3) Rosin: Rosin is what helps the bow grip the string. It’s cheap for how long it lasts, but again, you can may as much or as little as you want on rosin. I’d say spend around $10 and you’ll have it for years and it will be better quality than the cheaper stuff.

4) Shoulder Rest: This is an extremely personal choice and, oddly enough, a cause of great divide amongst violinists lol. Some people are firm believers that shoulder rests of any kind should not be used, some people use a small sponge or pad just to provide some friction between the body and violin, but the majority of people choose to use a shoulder rest. For the first 14 years of playing the violin I actually didn’t use a shoulder rest. I decided to give it a try because I was experiencing some collar bone pain, and once I got used to it I couldn’t imagine playing without one! It took me a LONG time to find one that worked with me, and to be honest, it’s still not 100% comfortable all the time, but it’s extremely helpful. It helps you hold the violin up so you’re not clenching with your neck or lifting up your shoulder, and it provides an easier way for your hand to shift into higher positions since it takes much of the burden of holding up the instrument off of your left hand. You certainly can play without one, but like I said, it’s just a very personal choice and there’s no reason not to at least try some out just to see what works best for you. If you can, get to a store and try out as many different ones as you can because there are a lot of different models out there. I personally have really enjoyed the Wolf “Forte Secondo” model because it’s very adjustable and flexible so you can actually try and mold it more to your body than most.  Basically, just use whatever is comfortable for you and don’t worry about what other people think of it!

5) Case: No need to get anything expensive here, just make sure that it’s not flimsy and will protect the instrument, and make a decision as to how many storage pockets you’d like it to have if you want to keep extra equipment (rosin, shoulder rest, sheet music, etc.) in there.

Phew, ok, you still with me? Lol, I want to be as thorough as possible here to give you some meaningful advice so I hope this is helping! Continuing on with optional equipment:

Extras:
1) Mute/Practice Mute: Mutes come in all different sizes, and most are used for effect in orchestral pieces. But for those of you who are planning on practicing in shared spaces with thin walls like apartments or dorm rooms, you probably want to consider getting a practice mute so you don’t get noise complaints from your neighbors =) It really dampens the sound, and the great thing about that is you can still concentrate on normal bowing technique and applying pressure without worrying about making too much noise. They’re fairly inexpensive, and I’d recommend getting the slightly more expensive rubber coated one just in case it falls off, that way it won’t scratch up your violin.

2) Extra set of strings: As for what strings to choose, don’t worry too much about that at this point, just make sure they’re not worn out or starting to break. When you’re starting out, you can really go as long as your strings will hold without changing them.

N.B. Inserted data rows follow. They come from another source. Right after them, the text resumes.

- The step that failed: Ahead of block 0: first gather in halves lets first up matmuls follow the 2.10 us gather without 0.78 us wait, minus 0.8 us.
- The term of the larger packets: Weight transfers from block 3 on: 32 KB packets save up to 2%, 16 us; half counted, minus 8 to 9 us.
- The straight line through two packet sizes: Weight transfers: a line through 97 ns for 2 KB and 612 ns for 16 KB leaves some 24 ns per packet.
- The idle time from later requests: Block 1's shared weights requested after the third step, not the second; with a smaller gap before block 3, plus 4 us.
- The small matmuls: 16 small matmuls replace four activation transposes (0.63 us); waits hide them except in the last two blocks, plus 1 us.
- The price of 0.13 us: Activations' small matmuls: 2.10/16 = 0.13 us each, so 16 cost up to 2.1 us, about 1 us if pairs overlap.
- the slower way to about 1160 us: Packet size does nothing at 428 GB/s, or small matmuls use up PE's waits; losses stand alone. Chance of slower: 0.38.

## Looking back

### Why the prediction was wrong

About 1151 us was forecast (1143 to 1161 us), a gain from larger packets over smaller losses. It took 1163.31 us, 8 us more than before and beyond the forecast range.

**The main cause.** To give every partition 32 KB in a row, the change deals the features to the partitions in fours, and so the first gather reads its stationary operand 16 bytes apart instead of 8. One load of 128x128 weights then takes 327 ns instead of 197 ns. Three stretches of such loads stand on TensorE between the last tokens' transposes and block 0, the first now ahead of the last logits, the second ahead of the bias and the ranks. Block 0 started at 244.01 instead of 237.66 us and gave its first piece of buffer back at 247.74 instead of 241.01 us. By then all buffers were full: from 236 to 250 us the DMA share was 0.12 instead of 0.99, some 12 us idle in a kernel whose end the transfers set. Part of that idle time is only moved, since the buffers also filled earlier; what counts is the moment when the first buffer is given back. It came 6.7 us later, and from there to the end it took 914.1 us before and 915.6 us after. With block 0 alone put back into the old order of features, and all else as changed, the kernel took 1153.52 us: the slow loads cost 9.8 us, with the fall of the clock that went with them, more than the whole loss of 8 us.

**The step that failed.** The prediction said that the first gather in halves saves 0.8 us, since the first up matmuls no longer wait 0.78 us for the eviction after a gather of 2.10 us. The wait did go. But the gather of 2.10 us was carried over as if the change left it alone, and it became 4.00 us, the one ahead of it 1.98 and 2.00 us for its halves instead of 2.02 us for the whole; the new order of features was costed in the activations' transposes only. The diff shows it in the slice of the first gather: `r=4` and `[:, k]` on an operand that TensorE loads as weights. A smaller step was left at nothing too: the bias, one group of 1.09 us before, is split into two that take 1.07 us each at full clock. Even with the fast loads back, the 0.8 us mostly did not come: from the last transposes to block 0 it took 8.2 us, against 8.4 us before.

3) Cloth: When you’re done playing, wipe your strings and violin off with a soft cloth to remove rosin. If you let it build up, it can cake on and interfere with your sound quality, and also ruin the varnish on the wood of your instrument.

4) Metronome : I’m not a huge fan of these, because they really show you how out of time you are haha! But they’re actually really good to play with on a regular basis because you learn to play in tempo at a steady beat, and that’s very useful if you ever want to play with others or in an orchestra.

Books:
If you’re starting from scratch with absolutely no knowledge of music or how to read notes, I would recommend starting with the “String Builder” series by Samuel Applebaum. From there, the Suzuki series is a good option for learning and practicing songs in a progressive manner. I personally think it’s important to start your training with a classical foundation because you’ll be playing pieces written specifically for your instrument that will help you improve your technique as fast as possible. If you’d like a little more of a challenge, I would recommend trying out the Wohlfahrt etude series.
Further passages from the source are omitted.